We’re told, when we get married, we can accomplish more together than we ever could on our own. That when two become one, marriage is greater than the sum of its parts.
But what they don’t tell you is that marriage isn’t just gain; it also involves loss.
Four years ago today I took a ring and said a vow, and in doing so, I lost something, Perhaps “lost” is the wrong word. I gave something up the day I got married. I gave up the right to myself.
When Josh and I committed ourselves to this covenant, we promised to never, ever leave. We’re in this together. But the thing about being in life together is that you’re no longer in life alone. We spend most of our single years trying to escape this alone-ness, to find – once married – that togetherness presents a challenge all its own.
My Covenant Sacrifice
When I got married, I gave up the right to withhold my time, energy, and attention whenever and however I want. Before, I made decisions based on how they would affect me: My career trajectory, my friendships, my family, my future.

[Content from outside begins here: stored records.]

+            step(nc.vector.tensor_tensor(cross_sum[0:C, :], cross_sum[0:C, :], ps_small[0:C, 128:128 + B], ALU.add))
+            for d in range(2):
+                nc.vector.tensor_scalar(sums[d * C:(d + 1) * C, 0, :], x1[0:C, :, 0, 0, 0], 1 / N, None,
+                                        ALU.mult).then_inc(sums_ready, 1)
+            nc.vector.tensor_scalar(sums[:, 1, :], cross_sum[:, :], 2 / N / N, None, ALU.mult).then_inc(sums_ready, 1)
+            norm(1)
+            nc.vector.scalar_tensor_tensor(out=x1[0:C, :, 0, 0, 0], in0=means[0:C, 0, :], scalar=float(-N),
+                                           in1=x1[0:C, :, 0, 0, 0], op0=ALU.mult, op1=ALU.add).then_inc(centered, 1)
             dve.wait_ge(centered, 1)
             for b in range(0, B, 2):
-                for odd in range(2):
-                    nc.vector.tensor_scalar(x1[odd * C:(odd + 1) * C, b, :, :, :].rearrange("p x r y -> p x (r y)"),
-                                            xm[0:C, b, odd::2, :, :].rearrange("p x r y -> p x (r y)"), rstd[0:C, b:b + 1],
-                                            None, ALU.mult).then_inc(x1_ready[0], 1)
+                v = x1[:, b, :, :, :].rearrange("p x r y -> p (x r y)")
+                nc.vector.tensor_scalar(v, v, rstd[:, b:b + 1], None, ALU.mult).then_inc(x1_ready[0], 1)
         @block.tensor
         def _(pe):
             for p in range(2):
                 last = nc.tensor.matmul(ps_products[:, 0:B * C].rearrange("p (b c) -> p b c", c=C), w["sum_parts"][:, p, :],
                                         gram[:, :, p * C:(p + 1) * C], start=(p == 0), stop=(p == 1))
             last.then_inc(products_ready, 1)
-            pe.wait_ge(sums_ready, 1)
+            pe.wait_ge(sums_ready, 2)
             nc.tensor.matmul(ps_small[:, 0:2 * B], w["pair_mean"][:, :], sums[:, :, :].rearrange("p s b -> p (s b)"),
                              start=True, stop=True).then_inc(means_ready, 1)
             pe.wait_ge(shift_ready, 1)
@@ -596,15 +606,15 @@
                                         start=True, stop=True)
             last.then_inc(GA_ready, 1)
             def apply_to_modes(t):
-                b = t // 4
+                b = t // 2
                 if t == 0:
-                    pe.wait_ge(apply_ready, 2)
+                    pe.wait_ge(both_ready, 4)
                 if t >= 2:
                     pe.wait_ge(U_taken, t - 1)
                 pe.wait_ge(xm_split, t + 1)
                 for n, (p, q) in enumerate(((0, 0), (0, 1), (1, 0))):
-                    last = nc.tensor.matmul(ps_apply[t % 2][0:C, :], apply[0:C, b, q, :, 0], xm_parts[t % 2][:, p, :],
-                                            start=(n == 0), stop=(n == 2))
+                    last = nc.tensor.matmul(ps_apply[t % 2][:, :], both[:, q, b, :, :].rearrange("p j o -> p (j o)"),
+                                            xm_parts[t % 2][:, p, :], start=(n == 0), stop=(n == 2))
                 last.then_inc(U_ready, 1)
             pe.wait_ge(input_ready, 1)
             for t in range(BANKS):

But in marriage, I must take another person into consideration. I must remember my covenant, my togetherness. Any self-actualization comes second-place to this.
Covenant requires sacrifice; it always has. And in this covenant of marriage I have sacrificed what would have been accomplished had I never married at all. My life, career, and priorities would look different if I had not walked down the aisle. So when people ask if we accomplish more together than we would have separately, I think of all that could have been, and I answer: “It depends on how you define “more”.”
The More I Accomplish
Josh and I are very different people. If we had never met and married, our paths would probably look nothing alike. But brought together in an unlikely partnership, we are sail and anchor; grace and truth. Separately, we would probably have accomplished more for our careers and maybe for our bank accounts. Separately, we would have more in the eyes of a materialistic, success-hungry world.
But the “more” we have accomplished is not of that nature.
Together, he is more visionary, and I am more steady.
He is more driven, and I am more at rest.
He is more stylish, and I am less vain.
He is more bold, and I am more gentle.
He is called to be strong, and I am safe to be weak.
The “more” accomplished through our marriage may not be what the world recognizes as valuable, but it is what God wanted for our souls.
What I Lost When I Got Married
So I lost something when I got married; I lost some opportunities, some options I could have had. I lost some independence; some chances at advancement. I may even have lost some money. We both did.
But we knew the sacrifice our covenant required, and we counted the gain worth such a loss, because what we were losing could never be equal to the people we’d become together. The loss of freedom and options might seem like a great sacrifice, but if we had never married, these four years would see us as very different people than we are today.
We lost the right to ourselves when we got married. But in giving up ourselves, we found ourselves.
The people we are today would never exist without this covenant; without our Savior. Marriage has sanctified and changed us. It has wrecked us and remade us. The hard edges have softened; the weak things been made strong. Wills have been bent and hearts have been broken, but through this crucible we are being made vessels of God’s glory for one another – and for the world.
Have we accomplished more together than we could have on our own? Perhaps not.
But our togetherness makes us people we would never otherwise have been. In the exchange of independence for interdependence, we find our strengths bolstering the other’s weakness. As we each lead according to our gifts, we lead each other nearer to Christ.
This is the more we offer the world and our children. We offer the people who, without this momentary marriage, we never would have become.